- Scientists' Cliffs Scientists' Cliffs
- Coordinates: 38°31′03″N 76°30′48″W﻿ / ﻿38.51750°N 76.51333°W
- Country: United States
- State: Maryland
- County: Calvert
- Elevation: 105 ft (32 m)
- Time zone: UTC-5 (Eastern (EST))
- • Summer (DST): UTC-4 (EDT)
- ZIP code: 20676
- Area codes: 410, 443, and 667
- GNIS feature ID: 591239

= Scientists Cliffs, Maryland =

Unincorporated community in Maryland, United States

Scientists' Cliffs is an unincorporated community in Calvert County, Maryland, United States. Other names used for the community include Annes Aggravation, Flippos Folly, Pathologists Quagmire.

The private community was first established in 1935 as a summer colony for scientists by Flippo and Annie Gravatt. The founders of Scientists' Cliffs chose this land because the population of American Chestnut trees showed a particular resistance to the blight. Original cabins in the area were built from felled American Chestnut trees that died from the blight. Although established as a seasonal community, the first year-round resident moved to the community in 1943.

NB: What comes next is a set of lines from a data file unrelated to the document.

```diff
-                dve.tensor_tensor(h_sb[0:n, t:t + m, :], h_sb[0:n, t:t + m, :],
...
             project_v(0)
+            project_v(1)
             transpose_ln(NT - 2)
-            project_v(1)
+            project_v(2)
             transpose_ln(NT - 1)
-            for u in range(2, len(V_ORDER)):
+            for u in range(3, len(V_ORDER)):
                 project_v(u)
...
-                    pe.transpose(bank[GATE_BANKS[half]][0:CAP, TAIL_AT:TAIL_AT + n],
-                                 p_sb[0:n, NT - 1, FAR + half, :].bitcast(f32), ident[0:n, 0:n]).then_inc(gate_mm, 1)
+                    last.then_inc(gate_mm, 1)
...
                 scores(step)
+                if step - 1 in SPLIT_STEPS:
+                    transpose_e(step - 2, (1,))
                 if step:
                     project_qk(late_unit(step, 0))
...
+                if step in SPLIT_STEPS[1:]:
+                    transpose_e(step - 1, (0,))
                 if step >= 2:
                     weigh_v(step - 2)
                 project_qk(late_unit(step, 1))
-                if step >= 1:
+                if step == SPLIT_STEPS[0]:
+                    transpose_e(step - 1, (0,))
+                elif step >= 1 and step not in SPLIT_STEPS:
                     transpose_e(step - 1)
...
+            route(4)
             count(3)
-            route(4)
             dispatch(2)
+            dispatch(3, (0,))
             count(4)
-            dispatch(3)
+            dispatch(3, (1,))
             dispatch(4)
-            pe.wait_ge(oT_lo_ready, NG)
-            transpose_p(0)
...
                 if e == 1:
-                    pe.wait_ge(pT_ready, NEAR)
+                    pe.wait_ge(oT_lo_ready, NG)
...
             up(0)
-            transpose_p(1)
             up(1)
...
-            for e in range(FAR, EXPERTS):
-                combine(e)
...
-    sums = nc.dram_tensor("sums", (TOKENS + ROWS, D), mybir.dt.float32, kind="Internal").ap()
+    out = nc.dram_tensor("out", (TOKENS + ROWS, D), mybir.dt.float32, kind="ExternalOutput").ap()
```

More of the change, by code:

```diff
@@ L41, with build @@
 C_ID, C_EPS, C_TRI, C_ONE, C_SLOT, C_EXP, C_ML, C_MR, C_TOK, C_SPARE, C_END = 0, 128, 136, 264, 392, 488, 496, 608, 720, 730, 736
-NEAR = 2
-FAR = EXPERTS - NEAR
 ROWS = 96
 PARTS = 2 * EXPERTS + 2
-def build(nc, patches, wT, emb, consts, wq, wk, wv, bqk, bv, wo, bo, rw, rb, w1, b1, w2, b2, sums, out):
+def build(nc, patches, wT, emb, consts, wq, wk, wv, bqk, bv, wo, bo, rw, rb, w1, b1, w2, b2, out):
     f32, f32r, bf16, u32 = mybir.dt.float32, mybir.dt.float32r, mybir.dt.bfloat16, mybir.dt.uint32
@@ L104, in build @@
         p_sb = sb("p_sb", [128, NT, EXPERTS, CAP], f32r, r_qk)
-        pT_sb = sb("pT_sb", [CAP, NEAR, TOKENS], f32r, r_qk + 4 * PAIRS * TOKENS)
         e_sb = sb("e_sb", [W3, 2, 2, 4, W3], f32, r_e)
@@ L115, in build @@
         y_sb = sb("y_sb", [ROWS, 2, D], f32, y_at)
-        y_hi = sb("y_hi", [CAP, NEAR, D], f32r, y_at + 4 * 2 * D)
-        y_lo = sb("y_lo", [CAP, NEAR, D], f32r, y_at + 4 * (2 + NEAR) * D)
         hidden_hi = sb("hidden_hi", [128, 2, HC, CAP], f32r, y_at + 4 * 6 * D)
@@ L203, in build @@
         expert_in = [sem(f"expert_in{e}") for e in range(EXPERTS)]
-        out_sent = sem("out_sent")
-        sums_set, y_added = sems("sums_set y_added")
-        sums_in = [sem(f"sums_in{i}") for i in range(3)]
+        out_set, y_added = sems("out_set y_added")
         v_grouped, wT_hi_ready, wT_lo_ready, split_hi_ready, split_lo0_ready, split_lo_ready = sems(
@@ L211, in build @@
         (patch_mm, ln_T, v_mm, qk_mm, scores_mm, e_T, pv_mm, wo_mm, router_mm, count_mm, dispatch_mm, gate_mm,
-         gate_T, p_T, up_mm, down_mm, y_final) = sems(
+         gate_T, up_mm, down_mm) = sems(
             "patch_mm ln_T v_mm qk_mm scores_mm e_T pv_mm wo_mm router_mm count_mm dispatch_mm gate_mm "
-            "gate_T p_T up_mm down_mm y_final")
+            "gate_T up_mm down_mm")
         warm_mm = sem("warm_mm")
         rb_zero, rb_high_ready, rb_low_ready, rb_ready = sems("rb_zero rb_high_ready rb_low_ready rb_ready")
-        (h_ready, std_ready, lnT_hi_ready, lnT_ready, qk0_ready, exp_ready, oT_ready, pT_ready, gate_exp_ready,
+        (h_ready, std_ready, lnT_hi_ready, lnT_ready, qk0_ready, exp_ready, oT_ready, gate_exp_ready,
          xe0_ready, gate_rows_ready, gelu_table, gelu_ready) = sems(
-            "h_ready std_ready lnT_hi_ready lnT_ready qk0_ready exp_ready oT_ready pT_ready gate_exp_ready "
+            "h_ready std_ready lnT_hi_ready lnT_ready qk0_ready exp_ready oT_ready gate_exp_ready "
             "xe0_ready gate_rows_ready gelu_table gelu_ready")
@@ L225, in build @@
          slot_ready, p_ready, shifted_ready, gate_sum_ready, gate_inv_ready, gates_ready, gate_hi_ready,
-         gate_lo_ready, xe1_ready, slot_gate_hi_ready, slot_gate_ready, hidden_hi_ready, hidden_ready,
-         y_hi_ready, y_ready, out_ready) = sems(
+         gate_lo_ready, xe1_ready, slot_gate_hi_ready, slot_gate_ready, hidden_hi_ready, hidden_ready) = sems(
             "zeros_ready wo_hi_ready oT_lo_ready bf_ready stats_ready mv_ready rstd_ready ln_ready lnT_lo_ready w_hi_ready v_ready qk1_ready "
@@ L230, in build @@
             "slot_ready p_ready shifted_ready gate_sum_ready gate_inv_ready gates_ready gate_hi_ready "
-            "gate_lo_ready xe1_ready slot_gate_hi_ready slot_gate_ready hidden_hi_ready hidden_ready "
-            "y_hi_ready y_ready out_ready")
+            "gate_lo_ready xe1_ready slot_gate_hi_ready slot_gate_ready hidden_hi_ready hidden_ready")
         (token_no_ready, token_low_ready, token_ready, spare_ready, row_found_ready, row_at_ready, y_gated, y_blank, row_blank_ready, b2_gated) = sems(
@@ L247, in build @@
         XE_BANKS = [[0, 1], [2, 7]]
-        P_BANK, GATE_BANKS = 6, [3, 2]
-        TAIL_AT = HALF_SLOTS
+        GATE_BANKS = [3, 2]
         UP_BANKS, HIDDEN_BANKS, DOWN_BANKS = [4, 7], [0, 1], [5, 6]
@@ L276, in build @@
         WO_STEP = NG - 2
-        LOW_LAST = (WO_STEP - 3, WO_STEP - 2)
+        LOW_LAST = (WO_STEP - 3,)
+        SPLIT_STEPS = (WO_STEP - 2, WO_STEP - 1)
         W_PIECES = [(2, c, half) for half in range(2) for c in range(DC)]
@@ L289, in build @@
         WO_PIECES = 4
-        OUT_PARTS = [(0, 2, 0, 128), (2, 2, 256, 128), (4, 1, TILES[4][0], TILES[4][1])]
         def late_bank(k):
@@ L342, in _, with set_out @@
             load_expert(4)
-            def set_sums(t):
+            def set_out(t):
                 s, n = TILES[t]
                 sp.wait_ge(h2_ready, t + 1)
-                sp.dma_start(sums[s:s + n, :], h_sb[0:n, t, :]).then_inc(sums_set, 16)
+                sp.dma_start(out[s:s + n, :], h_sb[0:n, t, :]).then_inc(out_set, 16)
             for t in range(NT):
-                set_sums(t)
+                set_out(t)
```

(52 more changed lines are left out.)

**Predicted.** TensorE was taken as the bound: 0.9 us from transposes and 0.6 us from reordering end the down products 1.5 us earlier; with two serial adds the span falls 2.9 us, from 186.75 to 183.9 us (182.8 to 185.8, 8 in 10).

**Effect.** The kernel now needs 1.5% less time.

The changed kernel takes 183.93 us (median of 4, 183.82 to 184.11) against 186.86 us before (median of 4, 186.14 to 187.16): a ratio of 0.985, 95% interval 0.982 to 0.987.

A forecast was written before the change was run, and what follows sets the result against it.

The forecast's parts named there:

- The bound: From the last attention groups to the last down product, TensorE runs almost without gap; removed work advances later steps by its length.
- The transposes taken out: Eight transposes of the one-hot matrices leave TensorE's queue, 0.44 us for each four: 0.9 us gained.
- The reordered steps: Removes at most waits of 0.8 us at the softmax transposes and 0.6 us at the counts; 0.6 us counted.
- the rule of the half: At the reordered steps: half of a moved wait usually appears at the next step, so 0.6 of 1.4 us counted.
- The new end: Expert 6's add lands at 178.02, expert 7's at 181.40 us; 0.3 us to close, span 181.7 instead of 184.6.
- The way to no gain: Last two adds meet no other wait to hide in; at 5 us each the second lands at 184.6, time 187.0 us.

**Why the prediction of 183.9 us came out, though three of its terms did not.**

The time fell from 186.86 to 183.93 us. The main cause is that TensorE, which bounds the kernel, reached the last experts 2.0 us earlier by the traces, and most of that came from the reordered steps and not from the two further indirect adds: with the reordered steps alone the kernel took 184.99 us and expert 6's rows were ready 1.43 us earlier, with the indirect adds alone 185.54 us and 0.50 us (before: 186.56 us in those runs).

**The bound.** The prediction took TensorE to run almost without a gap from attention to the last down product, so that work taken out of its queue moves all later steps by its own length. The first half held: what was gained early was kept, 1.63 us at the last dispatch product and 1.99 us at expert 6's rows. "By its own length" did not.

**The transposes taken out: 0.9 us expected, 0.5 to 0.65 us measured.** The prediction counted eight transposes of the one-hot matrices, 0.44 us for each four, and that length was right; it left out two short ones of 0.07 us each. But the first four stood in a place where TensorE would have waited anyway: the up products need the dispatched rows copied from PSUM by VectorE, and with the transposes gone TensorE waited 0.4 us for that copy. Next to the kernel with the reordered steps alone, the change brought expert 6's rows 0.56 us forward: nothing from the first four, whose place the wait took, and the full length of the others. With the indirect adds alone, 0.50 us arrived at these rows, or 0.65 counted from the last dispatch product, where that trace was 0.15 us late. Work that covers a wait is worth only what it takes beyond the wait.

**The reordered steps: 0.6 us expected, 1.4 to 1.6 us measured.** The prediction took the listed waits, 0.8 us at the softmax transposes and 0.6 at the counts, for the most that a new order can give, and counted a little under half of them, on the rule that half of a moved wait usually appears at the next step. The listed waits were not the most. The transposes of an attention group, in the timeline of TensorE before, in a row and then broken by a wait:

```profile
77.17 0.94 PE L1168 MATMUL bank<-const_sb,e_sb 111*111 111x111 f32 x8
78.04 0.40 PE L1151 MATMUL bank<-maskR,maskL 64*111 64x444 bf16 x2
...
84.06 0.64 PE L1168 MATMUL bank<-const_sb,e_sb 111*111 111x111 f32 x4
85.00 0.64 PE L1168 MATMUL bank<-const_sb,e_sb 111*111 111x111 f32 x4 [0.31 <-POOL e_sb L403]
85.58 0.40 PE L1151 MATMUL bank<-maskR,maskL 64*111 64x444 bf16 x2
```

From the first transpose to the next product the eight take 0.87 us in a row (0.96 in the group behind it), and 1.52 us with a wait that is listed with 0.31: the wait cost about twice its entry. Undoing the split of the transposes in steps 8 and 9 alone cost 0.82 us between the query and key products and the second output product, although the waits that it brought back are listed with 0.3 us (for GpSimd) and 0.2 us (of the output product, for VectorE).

In 1986, when residents of Scientists' Cliffs heard that forests and abandoned farms surrounding their homes were up for sale, possibly to developers, they chipped in and bought the land. A tract of 436 wooded acres near the Chesapeake Bay became the "American Chestnut Land Trust." In the years since its founding, ACLT has expanded its land preservation by partnering with the Nature Conservancy and the Maryland Department of Natural Resources. By 2019, over 4,000 acres surrounding Scientists' Cliffs have been preserved.

The community is accessed by Scientists Cliffs Road and divided into five sub-sections, called "Gates," though it is not a "gated" community. Gates are named Gate A, Gate B, Gate C, Gate D, and Gate E, respectively. The streets in each gate all begin with the corresponding letter of the gate, and are botanically named. For example, Gate A features streets named Aster, Aspen, Azalea, etc., Gate B features streets named Birch, Beech and Bluebell, and so forth.

All five gates have direct access to the Chesapeake Bay via a series of paths and wooden boardwalks. Additionally, Gate A features a community center, a residential swimming pool, tennis courts, horseshoe pit, a baseball field, a recycling center, and a private beach referred to as "South Beach".

Another feature of Scientists' Cliffs is that a restrictive covenant requires all houses within the community to have a wooden exterior, giving the homes a distinctively rustic look. Recently, however, environmentally neutral cement-based siding such as "Hardie board" has been allowed.

The tall cliffs along the edge of the bay contain one of the world's richest fossil deposits from the Miocene period. The cliffs are part of the Calvert Formation. Carcharodon megalodon teeth are found in this area.